Mai 68, de Gaulle à Baden-Baden

Mai 68, de Gaulle à Baden-Baden

 

VI, 61

 

1970-1971

 

Le grand tappis plié ne monstrera,

Fors qu’à demy la pluspart de l’histoire :

Chassé du regne loing aspre apparoistra,

Qu’au faict bellique chascun le viendra croire.

 

La fin de la présence au pouvoir de Charles de Gaulle (« Le grand tappis plié » : lorsque le tapis rouge déroulé lors des cérémonies officielles sera rangé) est passablement agitée.

Les événements de mai 68, résonnant de « Dix ans, ça suffit », annoncent la lassitude des étudiants puis des Français devant le style gaullien. « Le vieux monsieur, perdu dans ses rêves anachroniques de grandeur nationale, n’est pas exactement antipathique : il est dépassé ; il a fait son temps ; il symbolise l’Etat hiérarchique, énarchique, militaro-industriel, techno structurel, bureaucratique, national productiviste (j’en passe ) dont on veut précisément se débarrasser [1] ».

Paris est en pleine agitation étudiante, les mouvements sociaux se déclenchent. Les grèves débutent le 14 mai, le 20 c’est la grève générale qui paralyse le pays. Le 27, les négociations sur les salaires et les conditions de travail aboutissent aux accords de Grenelle qui seront rejetés par la base.

« Le 29 mai, le Général quitte l’Elysée sans prévenir. Dépression ? Recours à la force ? Fuite à Varennes ? Personne ne le saura jamais [2] » (« au faict bellique » : « bellique » du latin « bellum », guerre).

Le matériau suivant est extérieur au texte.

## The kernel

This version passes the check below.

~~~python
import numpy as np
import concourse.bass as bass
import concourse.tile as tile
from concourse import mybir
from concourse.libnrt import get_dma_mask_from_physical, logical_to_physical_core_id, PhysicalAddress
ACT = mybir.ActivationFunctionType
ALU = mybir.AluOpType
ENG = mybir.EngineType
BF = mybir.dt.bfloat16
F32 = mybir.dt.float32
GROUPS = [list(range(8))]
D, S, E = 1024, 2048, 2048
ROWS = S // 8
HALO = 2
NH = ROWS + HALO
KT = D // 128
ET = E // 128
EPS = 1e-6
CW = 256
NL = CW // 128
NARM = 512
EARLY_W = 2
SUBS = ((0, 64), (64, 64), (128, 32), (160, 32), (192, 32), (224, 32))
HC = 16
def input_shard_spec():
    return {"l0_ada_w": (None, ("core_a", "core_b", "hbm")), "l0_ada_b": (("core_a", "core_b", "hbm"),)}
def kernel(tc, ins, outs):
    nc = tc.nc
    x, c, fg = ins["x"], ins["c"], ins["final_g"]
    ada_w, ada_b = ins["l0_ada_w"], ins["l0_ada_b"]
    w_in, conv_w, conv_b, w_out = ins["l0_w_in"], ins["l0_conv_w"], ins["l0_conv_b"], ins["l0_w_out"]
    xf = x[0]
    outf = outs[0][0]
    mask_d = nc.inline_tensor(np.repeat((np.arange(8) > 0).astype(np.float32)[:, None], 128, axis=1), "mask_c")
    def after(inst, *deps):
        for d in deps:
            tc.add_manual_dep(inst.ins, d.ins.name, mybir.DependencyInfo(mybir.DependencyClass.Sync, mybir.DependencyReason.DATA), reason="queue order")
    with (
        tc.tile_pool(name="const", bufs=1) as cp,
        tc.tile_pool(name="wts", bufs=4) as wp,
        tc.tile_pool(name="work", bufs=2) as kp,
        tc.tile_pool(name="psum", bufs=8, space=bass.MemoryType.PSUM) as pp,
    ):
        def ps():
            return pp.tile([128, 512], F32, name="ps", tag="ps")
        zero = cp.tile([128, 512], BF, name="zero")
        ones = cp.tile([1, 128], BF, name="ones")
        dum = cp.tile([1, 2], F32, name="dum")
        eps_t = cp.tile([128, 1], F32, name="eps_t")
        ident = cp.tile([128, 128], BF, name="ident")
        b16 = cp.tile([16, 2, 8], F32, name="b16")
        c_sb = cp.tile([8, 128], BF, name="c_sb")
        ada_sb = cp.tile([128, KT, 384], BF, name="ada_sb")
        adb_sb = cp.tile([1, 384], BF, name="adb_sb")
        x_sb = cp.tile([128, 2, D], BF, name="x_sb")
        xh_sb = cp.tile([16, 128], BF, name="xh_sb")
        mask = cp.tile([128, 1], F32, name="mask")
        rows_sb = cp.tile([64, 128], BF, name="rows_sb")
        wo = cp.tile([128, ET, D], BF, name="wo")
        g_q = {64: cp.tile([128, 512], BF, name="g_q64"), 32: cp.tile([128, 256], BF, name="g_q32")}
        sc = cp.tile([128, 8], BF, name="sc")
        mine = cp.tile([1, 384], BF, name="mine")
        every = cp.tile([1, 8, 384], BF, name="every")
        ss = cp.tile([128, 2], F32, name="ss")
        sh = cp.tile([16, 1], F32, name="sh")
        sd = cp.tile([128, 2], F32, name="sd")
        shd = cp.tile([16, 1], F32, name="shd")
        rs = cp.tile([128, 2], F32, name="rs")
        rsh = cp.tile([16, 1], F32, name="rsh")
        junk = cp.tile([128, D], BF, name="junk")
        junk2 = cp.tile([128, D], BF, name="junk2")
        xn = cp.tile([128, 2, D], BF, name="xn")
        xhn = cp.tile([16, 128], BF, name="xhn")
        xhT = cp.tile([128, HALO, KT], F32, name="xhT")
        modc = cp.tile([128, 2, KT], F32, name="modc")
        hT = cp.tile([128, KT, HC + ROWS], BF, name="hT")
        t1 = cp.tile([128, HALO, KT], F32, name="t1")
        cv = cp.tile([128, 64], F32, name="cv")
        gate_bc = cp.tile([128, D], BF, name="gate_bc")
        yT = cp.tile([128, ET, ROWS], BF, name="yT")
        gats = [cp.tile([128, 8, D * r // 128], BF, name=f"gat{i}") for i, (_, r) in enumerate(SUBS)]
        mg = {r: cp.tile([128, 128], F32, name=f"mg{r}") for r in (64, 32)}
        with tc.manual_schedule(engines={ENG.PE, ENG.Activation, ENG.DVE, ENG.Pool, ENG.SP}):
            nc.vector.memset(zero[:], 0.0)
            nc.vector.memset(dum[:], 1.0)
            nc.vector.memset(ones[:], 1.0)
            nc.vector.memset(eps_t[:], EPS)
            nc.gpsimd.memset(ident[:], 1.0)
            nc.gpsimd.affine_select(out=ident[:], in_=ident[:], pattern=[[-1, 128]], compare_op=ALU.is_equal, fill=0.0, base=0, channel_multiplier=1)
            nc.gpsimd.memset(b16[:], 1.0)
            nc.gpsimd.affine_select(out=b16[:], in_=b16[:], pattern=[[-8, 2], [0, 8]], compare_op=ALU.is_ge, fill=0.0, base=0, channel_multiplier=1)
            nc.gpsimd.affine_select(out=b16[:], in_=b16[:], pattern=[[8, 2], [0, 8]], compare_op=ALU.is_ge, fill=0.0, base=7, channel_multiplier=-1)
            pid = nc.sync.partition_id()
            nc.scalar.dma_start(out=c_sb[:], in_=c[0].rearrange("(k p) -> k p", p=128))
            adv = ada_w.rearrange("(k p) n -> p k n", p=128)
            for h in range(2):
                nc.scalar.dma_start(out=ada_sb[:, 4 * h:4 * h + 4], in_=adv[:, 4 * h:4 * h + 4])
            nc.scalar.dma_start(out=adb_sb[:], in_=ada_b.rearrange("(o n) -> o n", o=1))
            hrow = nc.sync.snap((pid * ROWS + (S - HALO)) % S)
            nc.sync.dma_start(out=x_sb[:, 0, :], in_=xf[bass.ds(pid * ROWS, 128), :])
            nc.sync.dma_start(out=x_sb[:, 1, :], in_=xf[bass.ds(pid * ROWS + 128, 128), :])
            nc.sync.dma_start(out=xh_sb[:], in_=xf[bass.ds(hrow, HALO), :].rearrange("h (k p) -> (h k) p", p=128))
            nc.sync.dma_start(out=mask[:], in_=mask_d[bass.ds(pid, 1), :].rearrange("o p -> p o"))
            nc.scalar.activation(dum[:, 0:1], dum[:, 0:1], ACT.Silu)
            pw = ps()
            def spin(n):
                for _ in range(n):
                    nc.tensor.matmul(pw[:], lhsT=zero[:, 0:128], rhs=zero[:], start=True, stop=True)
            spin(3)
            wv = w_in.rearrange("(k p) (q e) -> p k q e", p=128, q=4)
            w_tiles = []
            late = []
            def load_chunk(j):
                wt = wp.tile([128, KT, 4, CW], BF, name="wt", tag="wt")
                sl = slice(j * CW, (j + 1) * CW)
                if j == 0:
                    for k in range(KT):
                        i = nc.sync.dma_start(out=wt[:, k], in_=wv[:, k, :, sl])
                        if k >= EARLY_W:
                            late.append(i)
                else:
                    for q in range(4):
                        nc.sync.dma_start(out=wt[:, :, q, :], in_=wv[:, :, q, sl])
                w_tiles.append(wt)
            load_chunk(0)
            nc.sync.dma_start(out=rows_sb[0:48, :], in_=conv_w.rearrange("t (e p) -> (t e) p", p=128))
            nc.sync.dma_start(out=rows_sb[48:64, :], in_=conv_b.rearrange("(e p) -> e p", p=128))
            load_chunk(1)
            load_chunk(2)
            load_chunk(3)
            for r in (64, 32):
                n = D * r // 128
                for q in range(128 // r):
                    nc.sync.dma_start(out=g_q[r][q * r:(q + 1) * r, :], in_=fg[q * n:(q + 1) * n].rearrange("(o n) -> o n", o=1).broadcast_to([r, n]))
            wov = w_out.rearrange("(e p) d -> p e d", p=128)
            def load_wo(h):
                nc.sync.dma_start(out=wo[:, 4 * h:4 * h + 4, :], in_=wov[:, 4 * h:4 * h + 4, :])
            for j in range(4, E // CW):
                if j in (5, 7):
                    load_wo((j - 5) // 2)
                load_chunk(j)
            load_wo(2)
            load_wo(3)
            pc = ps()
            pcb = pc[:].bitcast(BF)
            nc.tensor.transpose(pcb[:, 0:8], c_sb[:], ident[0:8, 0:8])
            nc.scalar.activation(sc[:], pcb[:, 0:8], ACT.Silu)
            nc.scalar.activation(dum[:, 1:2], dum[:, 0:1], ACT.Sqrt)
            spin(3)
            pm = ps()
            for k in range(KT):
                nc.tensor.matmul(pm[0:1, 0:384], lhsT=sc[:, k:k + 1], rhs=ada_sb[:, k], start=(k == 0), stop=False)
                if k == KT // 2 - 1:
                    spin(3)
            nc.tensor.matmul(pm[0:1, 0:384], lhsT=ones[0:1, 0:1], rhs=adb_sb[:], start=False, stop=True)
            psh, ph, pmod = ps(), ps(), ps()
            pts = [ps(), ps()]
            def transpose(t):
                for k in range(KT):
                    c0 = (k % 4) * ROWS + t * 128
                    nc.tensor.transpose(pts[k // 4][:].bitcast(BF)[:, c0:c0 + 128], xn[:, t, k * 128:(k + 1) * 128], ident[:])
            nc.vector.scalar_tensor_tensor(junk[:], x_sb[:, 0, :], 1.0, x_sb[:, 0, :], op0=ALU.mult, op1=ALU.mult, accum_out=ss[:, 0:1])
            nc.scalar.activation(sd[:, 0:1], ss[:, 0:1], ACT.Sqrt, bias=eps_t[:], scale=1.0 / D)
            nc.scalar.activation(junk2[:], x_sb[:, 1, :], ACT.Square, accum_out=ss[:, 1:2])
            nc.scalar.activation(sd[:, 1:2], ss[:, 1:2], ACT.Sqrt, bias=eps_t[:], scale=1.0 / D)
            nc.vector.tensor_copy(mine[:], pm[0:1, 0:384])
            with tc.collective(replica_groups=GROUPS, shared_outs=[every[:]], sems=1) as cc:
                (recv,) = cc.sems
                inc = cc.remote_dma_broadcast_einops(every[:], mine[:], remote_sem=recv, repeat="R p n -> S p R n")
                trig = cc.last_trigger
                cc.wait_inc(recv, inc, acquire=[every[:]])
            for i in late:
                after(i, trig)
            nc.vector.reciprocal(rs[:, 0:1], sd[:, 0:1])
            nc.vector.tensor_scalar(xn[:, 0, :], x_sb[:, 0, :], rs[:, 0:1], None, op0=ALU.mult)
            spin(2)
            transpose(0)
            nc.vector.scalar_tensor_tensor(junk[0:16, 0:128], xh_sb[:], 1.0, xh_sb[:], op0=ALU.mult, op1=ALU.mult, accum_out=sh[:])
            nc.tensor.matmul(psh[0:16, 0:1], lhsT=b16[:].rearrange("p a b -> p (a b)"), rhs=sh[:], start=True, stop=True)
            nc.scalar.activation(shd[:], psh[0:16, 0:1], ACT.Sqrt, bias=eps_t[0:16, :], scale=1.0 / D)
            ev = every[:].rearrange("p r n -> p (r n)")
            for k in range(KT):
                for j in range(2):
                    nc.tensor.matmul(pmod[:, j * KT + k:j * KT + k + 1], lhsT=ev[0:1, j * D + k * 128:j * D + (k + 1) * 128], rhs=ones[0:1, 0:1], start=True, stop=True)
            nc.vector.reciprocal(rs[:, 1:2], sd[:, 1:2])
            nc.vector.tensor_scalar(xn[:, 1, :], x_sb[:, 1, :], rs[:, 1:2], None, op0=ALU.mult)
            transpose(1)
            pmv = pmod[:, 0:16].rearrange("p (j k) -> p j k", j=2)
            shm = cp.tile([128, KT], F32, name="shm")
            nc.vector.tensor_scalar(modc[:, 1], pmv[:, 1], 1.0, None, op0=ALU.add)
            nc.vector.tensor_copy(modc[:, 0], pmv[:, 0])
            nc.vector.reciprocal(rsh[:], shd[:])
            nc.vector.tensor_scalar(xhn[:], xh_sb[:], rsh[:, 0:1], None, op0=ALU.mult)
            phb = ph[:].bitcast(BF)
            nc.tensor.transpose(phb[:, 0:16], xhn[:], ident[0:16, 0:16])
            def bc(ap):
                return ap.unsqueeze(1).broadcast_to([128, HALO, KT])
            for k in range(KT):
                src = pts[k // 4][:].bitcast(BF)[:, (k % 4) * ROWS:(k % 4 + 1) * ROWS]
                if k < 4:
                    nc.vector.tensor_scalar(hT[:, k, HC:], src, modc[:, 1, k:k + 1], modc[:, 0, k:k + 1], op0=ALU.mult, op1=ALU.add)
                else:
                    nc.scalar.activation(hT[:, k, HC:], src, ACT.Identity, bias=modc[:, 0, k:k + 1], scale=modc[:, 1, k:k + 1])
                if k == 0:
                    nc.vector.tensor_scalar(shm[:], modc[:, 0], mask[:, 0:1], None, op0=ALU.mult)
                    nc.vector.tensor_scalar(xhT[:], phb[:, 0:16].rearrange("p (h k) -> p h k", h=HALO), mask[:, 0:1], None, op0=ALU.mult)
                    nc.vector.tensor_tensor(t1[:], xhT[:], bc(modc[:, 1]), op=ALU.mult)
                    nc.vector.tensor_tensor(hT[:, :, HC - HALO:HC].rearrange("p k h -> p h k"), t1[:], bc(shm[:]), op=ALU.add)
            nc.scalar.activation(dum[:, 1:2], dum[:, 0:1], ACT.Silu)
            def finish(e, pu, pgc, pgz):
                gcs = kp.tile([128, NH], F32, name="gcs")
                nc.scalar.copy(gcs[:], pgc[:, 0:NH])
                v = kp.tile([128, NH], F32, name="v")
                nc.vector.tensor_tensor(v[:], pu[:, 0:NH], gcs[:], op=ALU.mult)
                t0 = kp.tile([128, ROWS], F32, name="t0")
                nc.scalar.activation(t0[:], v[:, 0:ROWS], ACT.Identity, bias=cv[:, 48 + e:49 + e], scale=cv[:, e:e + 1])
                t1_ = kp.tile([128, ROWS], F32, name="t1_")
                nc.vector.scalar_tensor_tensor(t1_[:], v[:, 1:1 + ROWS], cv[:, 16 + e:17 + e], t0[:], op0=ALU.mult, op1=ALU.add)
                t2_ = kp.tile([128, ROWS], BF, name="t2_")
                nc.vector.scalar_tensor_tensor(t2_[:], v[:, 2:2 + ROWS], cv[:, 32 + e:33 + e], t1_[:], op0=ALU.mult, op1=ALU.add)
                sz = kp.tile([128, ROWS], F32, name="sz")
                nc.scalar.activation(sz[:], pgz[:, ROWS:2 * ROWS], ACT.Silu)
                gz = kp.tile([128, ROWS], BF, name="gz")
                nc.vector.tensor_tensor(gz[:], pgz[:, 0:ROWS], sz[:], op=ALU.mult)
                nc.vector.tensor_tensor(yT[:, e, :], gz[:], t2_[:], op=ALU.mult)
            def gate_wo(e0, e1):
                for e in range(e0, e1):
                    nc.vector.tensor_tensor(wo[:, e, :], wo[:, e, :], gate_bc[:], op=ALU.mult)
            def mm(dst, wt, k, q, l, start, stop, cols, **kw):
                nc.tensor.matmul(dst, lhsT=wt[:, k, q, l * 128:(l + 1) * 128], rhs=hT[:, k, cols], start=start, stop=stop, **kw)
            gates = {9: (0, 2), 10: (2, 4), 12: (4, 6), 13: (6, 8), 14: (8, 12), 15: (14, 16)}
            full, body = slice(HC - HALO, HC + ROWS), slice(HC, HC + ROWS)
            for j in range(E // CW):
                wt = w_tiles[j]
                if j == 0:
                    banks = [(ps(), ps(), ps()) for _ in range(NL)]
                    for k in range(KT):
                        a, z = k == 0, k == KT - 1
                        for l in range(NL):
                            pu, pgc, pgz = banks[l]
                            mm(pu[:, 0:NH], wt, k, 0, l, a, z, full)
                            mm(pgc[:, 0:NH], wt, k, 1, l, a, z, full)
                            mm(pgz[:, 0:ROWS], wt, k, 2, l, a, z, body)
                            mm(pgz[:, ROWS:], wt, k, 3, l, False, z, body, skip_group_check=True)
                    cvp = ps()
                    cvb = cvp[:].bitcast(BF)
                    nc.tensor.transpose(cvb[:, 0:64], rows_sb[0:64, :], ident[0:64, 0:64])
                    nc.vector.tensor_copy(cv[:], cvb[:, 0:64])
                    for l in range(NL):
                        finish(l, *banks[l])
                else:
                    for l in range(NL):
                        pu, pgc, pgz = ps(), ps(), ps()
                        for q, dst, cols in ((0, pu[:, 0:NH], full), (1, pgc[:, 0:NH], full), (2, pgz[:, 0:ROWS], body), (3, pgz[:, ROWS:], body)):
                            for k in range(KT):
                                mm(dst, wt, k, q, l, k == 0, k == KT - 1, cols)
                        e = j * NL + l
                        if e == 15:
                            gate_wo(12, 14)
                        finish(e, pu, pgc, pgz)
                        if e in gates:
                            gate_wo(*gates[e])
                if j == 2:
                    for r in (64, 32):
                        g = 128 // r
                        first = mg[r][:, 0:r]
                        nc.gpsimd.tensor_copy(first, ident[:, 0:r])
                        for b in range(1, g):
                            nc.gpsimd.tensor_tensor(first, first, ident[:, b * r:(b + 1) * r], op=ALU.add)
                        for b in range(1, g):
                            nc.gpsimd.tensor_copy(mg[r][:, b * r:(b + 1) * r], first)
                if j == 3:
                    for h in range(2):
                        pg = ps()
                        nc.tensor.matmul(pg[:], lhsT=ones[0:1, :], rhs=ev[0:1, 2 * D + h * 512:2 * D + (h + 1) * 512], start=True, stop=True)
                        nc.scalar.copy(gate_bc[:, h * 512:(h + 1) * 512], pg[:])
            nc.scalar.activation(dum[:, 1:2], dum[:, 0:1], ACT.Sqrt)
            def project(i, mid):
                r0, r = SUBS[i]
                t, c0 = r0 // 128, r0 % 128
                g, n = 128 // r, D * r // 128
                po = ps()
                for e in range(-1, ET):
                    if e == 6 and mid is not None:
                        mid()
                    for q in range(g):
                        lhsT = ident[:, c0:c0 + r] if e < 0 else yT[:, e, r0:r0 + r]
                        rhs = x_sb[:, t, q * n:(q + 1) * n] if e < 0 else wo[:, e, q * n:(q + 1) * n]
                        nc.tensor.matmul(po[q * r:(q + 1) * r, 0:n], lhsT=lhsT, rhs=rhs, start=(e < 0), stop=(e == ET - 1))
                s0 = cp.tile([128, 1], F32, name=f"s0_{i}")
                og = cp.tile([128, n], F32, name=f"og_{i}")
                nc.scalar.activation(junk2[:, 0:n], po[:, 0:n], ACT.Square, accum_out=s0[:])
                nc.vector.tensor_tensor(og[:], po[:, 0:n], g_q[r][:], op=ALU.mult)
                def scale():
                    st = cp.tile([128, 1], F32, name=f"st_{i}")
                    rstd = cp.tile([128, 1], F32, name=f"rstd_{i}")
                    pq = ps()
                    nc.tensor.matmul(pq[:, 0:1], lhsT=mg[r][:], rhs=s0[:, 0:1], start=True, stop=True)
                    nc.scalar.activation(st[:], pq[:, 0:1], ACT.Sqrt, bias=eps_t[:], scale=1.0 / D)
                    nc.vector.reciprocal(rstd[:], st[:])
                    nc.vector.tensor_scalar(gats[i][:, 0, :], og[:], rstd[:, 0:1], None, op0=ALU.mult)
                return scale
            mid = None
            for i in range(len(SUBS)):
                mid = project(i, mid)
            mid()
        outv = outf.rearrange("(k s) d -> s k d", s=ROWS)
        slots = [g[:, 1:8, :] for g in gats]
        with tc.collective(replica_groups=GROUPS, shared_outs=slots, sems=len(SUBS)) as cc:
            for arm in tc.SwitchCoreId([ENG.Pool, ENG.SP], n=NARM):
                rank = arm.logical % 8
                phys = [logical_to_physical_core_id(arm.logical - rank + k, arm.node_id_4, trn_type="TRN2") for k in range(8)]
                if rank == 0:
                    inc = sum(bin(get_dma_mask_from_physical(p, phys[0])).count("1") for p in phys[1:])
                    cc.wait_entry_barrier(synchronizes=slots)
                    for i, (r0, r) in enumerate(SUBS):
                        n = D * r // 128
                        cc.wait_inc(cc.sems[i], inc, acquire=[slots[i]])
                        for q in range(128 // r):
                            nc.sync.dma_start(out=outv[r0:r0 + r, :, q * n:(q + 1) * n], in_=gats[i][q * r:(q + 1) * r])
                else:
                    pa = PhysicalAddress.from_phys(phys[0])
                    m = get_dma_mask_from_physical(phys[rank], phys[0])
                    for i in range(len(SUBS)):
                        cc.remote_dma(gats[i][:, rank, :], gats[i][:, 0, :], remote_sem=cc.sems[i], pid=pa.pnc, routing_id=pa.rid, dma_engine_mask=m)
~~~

De Gaulle proposera le 23 mai 1969 son referendum sur la participation et la réforme de l’Etat. Il se ménage ainsi une porte de sortie. Lâché par les giscardiens, médiocrement soutenu parles siens, le Général quitte le pouvoir après le vote négatif des Français.

 

Baden Baden (anciennement Baden) est une ville thermale. On dispose de précieux renseignements sur la vie à Bade au début du XVe siècle grâce à la correspondance de l'humaniste italien Poggio Bracciolini, dit Le Pogge, venu y prendre les eaux en 1416-1417, alors qu'il se trouvait au Concile de Constance. Mais l'essor de la ville date du XIXe siècle, avec le lancement du casino conçu par un homme d'affaires français, Jacques Bénazet, surnommé le « roi de Bade ». Depuis lors, les joueurs se sont succédé à la roulette ou à l'hippodrome, comme Léon Tolstoï ou Marlène Dietrich. Les tapis verts de jeu étaient connus déjà au XVIème siècle "puis le verd [tapis de jeu] estendu l'on desployoit force chartes, force dez, et renfort de tabliers" (Rabelais, Gargantua, Chapitre XXII).

 

La roulette est un jeu En vogue depuis peu : Sachant combiner, / On peut y gagner. / D'abord sur un grand tapis verd, / Qui toujours d'argent est couvert, /On voit trente-six numéros / Brodés en signes assez gros, / Desquels numéros amalgamés. / Trois rangs se trouvent formés... (fr.wikipedia.org - Baden-Baden, Jacques Berchtold, L'âge d'ivoire et l'avènement de l'attention aux abeilles, Le Cinquiesme livre: actes du Colloque international de Rome (16-19 octobre 1998), 2001 - books.google.fr, La Martingale, ou le Secret de gagner au jeu, arlequinade-vaudeville en un acte et en prose, des Cens Servière, Francis et Belurgey, 1801 - books.google.fr).

 

Pour Henri-Christian Giraud, l'explication de l'équipée de Baden-Baden n'est à chercher ni dans une défaillance du général de Gaulle ni dans une manoeuvre militaire ou psychologique, mais dans son "duo-duel" avec le Parti communiste et sa "belle et bonne alliance" avec Moscou, renouvelée en 1964 par l'Ostpolitik gaullienne. Le PCF préfère de Gaulle à ses concurrents de la gauche «atlantiste». Sur fond d'intervention soviétique en Tchécoslovaquie. Voici l'histoire d'un chef-d'œuvre d'intoxication de ce "théoricien de la surprise" qu'était de Gaulle (Henri-Christian Giraud, L'Accord secret de Baden-Baden: Comment de Gaulle et les Soviétiques ont mis fin à Mai 68, 2008 - books.google.fr).